Life arises from the tip of intention.

There have been moments in my life when it becomes absolutely clear what matters most to me. Latest was visualizing a future of bliss in the eyes of a loved one. Others being the birth of a precious baby human who made me an uncle, standing awestruck in the face of an epic mountain range, the feeling of purpose when I’m serving others, admiring a fine work of creativity, even a deep realization of truth through a song lyric can stir up a moment of clarity.

It’s a beautiful thing, when my actions align with what I value and aspire to be. When this alignment occurs, I feel like I’m home.

But as expected with life’s natural contrast, moments of expectations, limitations, and distractions can quickly cloud what I aspire to do or become.

When I lose sight of what’s important, my day becomes shaped by something other than what my deepest self-wants. I act out of fear, grasp on to something I don’t want to lose, distract myself with “work”, or act in effort to satisfy someone else’s desires.
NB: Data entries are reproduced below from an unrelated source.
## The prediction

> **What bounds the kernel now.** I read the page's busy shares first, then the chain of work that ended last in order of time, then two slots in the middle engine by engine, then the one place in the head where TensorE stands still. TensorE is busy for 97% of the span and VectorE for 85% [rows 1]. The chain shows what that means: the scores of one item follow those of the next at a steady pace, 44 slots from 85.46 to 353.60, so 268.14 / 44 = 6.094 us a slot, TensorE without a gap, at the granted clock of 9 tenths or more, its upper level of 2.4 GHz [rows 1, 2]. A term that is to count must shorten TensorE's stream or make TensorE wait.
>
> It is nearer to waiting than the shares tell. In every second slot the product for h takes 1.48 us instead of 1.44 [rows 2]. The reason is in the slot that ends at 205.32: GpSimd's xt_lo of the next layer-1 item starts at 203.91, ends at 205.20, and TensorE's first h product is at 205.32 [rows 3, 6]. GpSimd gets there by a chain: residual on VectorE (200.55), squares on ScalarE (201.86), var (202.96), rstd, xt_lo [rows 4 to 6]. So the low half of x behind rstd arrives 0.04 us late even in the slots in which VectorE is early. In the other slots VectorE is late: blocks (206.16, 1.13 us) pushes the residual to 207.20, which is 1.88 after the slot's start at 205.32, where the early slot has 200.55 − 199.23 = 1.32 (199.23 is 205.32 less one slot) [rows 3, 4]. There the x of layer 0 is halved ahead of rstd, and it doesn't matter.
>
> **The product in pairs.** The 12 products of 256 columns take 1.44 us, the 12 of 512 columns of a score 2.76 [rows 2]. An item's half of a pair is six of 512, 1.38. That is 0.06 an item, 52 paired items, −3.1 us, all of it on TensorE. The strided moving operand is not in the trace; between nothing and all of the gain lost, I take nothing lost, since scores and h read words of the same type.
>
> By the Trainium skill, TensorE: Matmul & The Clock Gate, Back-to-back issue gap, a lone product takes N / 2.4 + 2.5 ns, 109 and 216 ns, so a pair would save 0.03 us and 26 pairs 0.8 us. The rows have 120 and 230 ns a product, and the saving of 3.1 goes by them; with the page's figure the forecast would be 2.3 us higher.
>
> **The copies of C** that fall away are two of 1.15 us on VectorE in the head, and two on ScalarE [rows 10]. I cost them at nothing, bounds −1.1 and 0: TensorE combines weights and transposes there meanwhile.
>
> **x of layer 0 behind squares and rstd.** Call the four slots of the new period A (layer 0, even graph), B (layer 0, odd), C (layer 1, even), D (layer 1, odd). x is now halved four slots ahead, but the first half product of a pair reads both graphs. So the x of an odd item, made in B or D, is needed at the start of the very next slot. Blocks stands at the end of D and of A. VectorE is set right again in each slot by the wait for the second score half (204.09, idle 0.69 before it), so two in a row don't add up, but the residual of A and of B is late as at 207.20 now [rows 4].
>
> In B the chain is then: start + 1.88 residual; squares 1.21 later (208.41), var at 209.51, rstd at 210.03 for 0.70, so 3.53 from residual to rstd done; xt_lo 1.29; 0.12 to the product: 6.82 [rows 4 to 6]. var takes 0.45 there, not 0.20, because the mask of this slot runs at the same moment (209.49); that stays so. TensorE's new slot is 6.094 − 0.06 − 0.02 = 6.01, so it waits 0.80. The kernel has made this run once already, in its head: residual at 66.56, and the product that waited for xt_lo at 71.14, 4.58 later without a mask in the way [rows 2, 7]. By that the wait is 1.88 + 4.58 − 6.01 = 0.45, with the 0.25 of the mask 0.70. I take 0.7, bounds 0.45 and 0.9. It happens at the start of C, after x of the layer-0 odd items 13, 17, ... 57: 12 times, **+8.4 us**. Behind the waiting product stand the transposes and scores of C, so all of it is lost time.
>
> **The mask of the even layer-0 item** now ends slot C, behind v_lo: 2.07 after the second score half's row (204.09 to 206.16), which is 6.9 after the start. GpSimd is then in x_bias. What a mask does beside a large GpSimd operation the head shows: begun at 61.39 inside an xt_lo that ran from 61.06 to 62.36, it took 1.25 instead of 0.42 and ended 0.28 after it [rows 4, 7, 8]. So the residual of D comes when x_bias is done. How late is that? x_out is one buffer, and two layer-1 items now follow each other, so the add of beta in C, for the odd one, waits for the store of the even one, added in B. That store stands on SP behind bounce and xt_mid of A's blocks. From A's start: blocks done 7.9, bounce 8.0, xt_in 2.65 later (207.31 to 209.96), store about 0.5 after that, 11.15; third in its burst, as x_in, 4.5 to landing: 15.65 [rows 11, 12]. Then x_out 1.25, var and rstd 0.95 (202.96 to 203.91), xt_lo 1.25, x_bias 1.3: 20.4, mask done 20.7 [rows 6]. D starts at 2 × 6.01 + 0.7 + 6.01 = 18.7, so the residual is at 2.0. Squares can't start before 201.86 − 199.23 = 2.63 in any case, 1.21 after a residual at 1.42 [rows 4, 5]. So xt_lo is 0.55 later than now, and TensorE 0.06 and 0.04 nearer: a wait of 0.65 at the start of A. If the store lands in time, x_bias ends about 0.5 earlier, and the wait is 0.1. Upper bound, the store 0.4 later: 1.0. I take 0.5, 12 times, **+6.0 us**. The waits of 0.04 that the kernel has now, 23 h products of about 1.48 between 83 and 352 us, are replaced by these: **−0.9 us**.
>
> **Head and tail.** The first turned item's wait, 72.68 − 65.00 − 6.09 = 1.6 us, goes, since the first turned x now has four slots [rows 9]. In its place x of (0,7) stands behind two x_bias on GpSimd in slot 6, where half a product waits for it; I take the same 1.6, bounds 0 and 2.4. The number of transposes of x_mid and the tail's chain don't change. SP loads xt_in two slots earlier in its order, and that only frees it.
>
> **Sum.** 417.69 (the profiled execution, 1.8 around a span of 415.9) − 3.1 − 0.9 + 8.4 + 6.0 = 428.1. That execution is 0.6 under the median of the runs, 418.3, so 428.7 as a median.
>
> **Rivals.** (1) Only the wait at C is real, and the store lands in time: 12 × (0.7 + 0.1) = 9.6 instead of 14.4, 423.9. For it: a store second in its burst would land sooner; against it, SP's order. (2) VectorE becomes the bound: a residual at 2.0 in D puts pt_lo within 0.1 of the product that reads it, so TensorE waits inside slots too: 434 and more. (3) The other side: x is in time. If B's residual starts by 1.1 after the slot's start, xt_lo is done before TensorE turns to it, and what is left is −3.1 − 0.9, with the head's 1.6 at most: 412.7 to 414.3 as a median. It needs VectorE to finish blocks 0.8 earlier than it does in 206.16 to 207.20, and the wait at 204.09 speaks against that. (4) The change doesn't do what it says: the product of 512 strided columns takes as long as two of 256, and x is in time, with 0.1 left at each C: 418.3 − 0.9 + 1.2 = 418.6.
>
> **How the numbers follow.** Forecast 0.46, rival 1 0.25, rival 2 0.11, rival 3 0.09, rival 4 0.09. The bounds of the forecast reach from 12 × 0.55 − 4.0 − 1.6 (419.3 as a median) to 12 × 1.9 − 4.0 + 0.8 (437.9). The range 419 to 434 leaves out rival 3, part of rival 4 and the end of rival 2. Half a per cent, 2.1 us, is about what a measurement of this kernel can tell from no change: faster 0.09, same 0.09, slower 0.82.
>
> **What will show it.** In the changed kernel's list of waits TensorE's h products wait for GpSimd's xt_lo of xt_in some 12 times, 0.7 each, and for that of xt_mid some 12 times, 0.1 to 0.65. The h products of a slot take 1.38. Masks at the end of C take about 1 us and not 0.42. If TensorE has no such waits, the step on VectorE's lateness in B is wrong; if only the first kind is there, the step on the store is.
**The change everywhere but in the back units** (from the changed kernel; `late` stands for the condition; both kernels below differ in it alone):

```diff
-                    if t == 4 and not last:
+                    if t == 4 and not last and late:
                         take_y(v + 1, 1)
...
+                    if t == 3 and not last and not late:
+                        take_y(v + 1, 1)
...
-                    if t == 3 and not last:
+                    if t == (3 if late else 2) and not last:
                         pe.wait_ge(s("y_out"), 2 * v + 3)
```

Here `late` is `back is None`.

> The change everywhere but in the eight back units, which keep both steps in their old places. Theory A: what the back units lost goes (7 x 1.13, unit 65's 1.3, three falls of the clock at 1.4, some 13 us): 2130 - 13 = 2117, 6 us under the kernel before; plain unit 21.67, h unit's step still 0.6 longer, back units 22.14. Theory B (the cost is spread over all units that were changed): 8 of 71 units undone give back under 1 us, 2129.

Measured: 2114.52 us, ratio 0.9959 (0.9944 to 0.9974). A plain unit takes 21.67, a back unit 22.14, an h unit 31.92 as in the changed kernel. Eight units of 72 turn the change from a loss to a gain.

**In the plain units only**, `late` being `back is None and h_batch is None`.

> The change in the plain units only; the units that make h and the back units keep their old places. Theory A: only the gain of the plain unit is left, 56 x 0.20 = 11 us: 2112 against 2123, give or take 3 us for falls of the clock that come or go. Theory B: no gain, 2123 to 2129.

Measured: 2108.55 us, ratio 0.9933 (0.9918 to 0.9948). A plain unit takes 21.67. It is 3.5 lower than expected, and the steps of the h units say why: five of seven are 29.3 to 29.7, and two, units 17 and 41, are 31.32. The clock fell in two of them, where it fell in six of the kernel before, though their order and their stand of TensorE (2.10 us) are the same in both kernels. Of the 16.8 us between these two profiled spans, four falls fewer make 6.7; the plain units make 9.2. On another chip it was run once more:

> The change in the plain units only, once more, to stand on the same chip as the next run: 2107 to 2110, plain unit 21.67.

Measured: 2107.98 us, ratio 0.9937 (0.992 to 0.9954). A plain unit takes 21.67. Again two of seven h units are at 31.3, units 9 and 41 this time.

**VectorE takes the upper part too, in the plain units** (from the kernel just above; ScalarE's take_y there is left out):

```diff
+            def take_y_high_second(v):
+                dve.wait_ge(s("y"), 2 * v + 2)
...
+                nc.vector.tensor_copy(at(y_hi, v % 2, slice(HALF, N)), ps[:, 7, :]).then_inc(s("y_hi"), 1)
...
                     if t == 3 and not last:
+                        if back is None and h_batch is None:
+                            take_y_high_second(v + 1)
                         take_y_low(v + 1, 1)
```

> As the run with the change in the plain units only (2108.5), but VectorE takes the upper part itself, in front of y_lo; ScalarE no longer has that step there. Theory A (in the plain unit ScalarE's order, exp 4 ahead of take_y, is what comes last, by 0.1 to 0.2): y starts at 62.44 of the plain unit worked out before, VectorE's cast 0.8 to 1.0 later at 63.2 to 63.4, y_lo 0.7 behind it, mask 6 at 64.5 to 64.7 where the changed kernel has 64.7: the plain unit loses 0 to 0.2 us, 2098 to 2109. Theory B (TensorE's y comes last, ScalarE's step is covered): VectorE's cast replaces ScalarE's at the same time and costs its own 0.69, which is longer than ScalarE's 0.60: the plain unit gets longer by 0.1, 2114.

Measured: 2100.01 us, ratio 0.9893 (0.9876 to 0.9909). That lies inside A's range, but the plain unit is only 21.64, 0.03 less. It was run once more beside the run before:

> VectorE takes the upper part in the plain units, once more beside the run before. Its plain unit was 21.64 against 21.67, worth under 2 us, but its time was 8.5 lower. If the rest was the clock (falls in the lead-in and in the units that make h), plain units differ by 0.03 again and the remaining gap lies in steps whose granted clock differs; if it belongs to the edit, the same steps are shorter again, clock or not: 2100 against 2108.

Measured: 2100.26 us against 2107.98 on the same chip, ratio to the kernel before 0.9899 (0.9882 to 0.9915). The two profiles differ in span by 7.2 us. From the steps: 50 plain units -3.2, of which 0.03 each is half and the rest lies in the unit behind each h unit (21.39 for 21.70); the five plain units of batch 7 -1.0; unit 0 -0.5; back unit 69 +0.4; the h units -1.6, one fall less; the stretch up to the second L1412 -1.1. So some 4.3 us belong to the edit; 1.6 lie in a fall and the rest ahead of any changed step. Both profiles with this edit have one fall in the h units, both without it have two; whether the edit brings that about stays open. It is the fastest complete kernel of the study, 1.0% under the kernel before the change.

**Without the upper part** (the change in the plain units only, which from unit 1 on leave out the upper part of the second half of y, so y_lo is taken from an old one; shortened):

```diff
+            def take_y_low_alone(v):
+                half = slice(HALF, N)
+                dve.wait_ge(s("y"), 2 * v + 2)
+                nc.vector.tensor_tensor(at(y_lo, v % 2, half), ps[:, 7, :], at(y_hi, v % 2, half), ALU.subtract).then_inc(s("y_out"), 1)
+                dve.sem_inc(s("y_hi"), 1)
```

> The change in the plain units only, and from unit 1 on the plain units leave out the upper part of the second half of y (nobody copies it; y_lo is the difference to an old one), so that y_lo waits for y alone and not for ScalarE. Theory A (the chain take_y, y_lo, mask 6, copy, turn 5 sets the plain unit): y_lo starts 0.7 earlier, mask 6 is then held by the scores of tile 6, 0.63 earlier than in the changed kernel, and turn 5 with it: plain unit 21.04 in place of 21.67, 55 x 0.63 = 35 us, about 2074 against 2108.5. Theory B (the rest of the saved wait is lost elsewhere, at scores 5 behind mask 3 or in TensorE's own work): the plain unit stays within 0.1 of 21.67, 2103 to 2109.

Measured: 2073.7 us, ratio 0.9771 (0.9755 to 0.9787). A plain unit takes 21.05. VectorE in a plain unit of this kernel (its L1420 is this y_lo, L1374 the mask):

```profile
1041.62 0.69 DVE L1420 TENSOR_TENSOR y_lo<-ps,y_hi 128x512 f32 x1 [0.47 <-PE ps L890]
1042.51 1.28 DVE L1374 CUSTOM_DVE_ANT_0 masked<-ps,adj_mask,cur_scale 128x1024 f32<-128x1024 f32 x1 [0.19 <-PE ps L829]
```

To get down to the deepest self (which often looks like an endless abyss), it take some digging. It takes being open, getting uncomfortable, hitting lows, asking questions, challenging what’s normal and catching myself passively acting in response to others.
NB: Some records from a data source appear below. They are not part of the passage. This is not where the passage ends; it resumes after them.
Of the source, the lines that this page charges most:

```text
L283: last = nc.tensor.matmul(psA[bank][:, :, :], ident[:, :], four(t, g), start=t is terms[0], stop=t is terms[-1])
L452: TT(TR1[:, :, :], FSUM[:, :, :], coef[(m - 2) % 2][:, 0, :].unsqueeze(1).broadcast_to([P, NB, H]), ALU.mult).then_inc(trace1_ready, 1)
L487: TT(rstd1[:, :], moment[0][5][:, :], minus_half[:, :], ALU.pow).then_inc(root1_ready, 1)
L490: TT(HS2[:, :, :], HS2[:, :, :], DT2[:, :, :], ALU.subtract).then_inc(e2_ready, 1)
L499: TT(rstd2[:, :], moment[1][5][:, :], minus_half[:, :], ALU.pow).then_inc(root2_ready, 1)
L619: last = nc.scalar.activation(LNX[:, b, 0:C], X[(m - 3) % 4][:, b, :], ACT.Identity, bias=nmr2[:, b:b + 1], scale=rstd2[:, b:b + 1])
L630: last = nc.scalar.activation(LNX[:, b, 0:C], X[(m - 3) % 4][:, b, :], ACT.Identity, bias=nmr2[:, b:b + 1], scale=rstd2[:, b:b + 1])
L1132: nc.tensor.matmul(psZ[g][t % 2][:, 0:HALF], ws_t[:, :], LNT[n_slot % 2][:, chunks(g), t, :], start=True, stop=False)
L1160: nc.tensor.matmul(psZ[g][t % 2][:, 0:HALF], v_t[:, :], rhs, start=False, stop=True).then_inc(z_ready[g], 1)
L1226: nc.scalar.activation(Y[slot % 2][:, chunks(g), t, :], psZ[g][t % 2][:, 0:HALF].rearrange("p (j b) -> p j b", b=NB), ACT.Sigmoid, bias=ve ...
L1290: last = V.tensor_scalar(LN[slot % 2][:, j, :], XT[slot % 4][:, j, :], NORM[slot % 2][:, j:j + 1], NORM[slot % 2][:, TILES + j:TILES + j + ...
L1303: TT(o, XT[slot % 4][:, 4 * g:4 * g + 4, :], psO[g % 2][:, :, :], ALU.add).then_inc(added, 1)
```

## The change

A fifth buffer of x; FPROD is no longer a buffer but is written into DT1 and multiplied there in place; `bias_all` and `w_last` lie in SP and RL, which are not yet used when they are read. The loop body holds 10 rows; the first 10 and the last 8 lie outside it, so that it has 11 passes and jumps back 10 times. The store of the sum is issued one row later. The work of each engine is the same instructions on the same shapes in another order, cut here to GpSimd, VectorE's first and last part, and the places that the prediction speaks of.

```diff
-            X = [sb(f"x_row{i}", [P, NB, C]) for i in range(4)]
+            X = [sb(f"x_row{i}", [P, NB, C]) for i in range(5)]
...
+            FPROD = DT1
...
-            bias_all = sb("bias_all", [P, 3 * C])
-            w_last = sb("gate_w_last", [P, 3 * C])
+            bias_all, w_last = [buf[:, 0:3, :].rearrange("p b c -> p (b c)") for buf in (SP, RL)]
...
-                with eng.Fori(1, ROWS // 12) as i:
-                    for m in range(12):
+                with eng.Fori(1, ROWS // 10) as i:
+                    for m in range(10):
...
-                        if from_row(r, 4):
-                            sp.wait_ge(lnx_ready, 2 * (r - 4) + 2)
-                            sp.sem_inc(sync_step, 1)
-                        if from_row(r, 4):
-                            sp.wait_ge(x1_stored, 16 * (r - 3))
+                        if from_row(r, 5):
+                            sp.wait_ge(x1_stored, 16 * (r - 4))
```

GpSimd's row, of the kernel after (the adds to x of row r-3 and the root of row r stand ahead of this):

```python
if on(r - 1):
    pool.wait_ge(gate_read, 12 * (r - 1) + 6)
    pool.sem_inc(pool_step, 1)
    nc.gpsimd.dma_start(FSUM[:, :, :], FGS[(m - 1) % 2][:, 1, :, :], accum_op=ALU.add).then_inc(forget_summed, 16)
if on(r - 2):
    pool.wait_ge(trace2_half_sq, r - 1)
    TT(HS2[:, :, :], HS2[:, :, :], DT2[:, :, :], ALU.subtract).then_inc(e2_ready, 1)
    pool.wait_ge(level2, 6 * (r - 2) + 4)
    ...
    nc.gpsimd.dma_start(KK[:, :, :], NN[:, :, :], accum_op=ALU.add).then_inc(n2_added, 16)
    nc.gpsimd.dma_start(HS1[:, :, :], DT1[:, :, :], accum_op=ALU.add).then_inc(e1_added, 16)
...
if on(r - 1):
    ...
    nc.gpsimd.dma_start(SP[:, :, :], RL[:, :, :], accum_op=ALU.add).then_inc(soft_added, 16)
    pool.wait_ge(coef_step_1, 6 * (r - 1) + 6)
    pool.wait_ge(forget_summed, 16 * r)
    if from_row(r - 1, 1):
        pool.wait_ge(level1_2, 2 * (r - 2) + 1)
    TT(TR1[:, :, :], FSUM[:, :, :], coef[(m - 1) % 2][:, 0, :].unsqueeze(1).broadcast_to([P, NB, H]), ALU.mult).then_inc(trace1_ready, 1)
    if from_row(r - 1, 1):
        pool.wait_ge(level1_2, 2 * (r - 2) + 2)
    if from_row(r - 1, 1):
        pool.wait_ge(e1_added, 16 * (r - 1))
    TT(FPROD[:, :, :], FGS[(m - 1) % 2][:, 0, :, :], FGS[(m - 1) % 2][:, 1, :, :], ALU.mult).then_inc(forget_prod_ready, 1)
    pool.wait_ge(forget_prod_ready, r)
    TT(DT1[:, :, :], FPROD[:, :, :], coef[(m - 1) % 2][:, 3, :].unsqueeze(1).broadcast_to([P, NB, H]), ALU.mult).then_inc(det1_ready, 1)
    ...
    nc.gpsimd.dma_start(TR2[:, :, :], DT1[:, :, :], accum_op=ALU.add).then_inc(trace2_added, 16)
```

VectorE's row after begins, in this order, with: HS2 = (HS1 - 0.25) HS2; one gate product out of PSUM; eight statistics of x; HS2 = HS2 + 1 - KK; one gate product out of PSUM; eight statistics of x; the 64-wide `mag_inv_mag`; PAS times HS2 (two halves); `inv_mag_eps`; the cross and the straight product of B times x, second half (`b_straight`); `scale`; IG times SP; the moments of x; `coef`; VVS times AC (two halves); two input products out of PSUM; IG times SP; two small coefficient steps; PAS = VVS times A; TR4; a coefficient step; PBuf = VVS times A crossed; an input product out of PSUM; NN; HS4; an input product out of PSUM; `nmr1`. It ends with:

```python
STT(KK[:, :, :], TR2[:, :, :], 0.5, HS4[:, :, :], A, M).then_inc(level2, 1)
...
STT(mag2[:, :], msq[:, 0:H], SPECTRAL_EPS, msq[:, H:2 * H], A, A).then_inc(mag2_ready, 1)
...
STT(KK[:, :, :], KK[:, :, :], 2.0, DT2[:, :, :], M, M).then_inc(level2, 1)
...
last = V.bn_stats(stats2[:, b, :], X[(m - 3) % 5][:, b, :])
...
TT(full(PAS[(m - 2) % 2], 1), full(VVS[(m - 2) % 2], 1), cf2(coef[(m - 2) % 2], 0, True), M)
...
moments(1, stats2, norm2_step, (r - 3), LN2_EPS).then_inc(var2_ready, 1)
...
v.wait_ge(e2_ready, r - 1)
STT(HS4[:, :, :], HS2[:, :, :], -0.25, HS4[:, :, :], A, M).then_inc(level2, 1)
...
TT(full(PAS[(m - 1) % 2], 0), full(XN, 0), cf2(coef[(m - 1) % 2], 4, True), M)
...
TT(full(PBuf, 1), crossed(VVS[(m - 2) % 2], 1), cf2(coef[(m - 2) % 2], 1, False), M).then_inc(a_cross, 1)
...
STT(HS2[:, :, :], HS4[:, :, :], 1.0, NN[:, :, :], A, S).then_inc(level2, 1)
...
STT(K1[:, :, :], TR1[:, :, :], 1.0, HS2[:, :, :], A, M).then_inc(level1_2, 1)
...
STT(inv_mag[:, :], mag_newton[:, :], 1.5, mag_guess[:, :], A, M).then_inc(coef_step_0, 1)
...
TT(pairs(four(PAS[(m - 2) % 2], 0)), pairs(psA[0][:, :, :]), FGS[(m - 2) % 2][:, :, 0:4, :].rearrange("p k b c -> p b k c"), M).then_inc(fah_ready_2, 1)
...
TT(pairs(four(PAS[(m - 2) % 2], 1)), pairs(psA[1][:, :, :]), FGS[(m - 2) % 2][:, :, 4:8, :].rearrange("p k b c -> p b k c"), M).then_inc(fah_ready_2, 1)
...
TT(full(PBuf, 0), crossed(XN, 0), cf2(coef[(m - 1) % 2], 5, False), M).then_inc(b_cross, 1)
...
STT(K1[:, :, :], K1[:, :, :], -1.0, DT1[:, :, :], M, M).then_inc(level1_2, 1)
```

Next time you communicate with someone, notice how much of what’s going on is in some way wanting the other person to have a favorable impression. I’ve noticed getting caught in a judgmental state of mind often narrows my true self because it limits me from being real and in touch with what matters. It disconnects me from what matters and keeps me from being spontaneous, real and alive!

So when it’s so easy to get distracted and forget what matters, how do we remember? Or perhaps more importantly, rediscover?


If you had a day to live, how would you want to live it in a way that would matter to your heart?

Give that question some time to sink in and you’ll begin realizing what you value.

In the words of a mother diagnosed with cancer and given two weeks to live, “No time to rush.”

Slowing down and being present puts us in touch with what really matters.

When we’re rushed and reactive to stress, we’re not able to inhabit the presence.  In these moments of stress, our system is designed to narrow, and then misguided feelings can begin directing our decisions and behavior.

Every thought, decision, and action is made in the moment. So when we’re present, we can actively observe the intentions that guide our thoughts and actions. This recognition can help shape aspirations that are rooted in the devotion of who we truly are and what we love.

With aspiring freedom comes a new sense of strength, energy and focus.